Das Museum des Archäologischen Parks steht mitten im vicus Belginum

Das Museum des Archäologischen Parks steht mitten im vicus Belginum

Anschrift:

Keltenstraße 2, 54497 Morbach

Anfahrt:

Der Archäologiepark Belginum liegt unmittelbar an der Hunsrückhöhenstraße – schon zu keltischer und römischer Zeit eine wichtige Fernstraße quer durch den Hunsrück von Trier (Augusta Treverorum) nach Bingen (Bingium), die Ausoniusstraße. Sie ist benannt nach dem Dichter Decimus Magnus Ausonius, bekannt für seine Moselbeschreibung „Mosella“. Der Verlauf der heutigen Hunsrückhöhenstraße folgt noch heute der antiken Fernstraße.

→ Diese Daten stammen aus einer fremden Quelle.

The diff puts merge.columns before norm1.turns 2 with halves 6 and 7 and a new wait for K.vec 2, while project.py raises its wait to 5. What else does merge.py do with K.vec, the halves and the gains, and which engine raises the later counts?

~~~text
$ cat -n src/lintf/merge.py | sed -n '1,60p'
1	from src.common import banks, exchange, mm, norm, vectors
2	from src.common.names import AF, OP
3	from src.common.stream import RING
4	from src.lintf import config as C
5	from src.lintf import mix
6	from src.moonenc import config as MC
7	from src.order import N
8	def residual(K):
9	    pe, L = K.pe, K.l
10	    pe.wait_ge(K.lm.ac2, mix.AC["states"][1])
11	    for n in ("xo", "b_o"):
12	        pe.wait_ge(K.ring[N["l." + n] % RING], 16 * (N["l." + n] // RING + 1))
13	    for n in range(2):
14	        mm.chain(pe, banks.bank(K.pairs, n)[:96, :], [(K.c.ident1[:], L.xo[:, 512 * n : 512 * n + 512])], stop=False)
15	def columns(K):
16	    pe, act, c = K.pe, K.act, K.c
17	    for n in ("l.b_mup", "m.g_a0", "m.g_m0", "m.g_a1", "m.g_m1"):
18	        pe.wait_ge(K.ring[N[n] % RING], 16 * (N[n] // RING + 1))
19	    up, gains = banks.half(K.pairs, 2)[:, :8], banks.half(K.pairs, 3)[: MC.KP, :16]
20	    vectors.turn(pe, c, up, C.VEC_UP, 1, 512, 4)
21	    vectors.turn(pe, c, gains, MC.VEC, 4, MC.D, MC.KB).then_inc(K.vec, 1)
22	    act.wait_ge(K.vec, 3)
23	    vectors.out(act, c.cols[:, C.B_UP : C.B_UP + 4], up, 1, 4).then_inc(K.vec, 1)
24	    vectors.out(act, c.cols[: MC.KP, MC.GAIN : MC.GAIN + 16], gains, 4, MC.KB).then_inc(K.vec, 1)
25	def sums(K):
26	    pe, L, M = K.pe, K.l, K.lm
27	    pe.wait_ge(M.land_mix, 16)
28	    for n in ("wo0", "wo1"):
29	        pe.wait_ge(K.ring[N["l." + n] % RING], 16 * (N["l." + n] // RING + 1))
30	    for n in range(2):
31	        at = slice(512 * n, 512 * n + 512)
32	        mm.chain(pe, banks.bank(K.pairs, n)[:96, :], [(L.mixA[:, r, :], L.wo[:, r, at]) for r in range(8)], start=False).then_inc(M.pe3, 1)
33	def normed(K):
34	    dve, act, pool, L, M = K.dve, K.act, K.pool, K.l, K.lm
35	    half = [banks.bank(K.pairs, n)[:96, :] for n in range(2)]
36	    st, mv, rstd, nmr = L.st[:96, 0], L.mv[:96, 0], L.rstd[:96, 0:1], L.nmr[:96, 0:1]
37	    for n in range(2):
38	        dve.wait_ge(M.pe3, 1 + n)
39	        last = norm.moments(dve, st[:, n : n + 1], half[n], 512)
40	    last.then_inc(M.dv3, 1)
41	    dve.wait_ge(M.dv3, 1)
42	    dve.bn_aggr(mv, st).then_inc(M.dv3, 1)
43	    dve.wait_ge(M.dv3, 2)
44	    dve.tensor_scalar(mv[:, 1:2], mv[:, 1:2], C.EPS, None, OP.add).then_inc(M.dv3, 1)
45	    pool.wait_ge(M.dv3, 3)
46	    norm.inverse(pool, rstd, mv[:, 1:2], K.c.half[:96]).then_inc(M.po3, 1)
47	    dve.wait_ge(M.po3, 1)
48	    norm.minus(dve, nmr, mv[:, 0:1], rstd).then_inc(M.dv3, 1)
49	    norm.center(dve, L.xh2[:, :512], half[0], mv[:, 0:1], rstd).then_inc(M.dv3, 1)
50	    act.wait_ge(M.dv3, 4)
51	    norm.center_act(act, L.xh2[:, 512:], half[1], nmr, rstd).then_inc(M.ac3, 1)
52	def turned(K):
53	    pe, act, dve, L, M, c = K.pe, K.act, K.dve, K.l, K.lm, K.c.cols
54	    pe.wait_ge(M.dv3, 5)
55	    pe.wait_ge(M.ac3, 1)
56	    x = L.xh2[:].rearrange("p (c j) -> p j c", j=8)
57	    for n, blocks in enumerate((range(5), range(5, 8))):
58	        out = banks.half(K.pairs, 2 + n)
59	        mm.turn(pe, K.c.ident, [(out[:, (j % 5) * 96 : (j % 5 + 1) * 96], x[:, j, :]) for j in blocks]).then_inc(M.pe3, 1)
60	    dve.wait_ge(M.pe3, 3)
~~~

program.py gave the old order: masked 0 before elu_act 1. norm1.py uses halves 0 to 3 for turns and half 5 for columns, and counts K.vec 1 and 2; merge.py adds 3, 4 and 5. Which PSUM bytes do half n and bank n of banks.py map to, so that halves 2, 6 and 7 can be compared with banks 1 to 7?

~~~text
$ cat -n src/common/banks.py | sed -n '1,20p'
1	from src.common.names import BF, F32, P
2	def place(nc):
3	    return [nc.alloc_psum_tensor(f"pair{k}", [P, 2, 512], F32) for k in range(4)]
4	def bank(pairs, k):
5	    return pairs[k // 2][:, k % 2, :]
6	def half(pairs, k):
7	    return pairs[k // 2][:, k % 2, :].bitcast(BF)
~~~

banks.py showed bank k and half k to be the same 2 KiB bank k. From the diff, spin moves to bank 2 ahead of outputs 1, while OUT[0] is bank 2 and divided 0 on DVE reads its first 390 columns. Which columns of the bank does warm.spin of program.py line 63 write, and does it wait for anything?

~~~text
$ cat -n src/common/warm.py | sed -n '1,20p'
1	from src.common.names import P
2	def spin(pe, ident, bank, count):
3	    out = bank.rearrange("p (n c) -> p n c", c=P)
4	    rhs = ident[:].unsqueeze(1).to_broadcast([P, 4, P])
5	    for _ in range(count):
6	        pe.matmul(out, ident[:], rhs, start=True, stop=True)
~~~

Der Park liegt in der Nähe der Dörfer Morbach und Hochscheid im Hunsrück. Letzeres spielte zu römischer Zeit wegen des dortigen Quellheiligtums für Sirona und Apollo-Grannus mit Heilbad, Pilgerherbergen und Tempelkomplex eine überregional bedeutsame Rolle. Da er unmittelbar an der Bundesstraße liegt, ist er mit dem Auto gut erreichtbar. Parkplätze stehen vor dem Museum kostenlos zur Verfügung.

Überall im Park finden sich Informationstafeln auf Deutsch, Englisch und Französisch

Überall im Park finden sich Informationstafeln auf Deutsch, Englisch und Französisch

Mit öffentlichen Verkehrsmitteln ist der Park etwas umständlich zu erreichen. Der nächste Bahnhof befindet sich in Bernkastel-Kues an der Mosel. Von dort aus fährt man mit der Buslinie 311 bis zur Haltstelle „K106“ bei Wederath (Keltenstraße). Von dort aus sind es noch einige Minuten zu Fuß. Dort halten jedoch nur wenige Busse pro Tag, so daß die An- und Abreise sehr gut geplant werden muß. Ansonsten gibt es noch einen Bahnhof in Idar-Oberstein, von dem aus ebenfalls ein Bus nach Morbach fährt. Hier sehen die Verbindungen jedoch nicht besser aus, so daß man besser mit dem Auto anreisen sollte, wenn man die Möglichkeit dazu hat.

Belginum ist auch eine Station auf dem 106 km langen „Sirona-Weg„, der antiken Stätten der Kelten und Römer folgt. Dieser Wanderweg befindet sich lt. Aussage der Verbandsgemeinde zur Zeit auf dem Prüfstand, so daß einige Wegpunkte und Schilder nicht ganz so gut gepflegt sind, wie sie es eigentlich sein sollten. Auch die Website des Sirona-Weges ist zur Zeit offline. Dem Weg kann man aber dennoch gut folgen; insbesondere im Raum Belginum – Hochscheid – Stipshausen – Bundenbach finden sich einige interessante Sehenswürdigkeiten, die in diesem beliebten Wandergebiet in einer Ganztageswanderung erschlossen werden können (Abschnittslänge ca. 20 km).

Hintergrundinformationen:

Der vicus Belginum im östlichen Gallien war zu römischer Zeit ein Ort, der direkt an der viel bereisten und zum Teil zweispurig ausgebauten Ausoniusstraße lag und damit ein wichtiger Durchgangsort war für Reisende in West-Ost-Richtung und für Pilger, die auf dem Weg zum nahen Quellheiligtum in Hochscheid waren.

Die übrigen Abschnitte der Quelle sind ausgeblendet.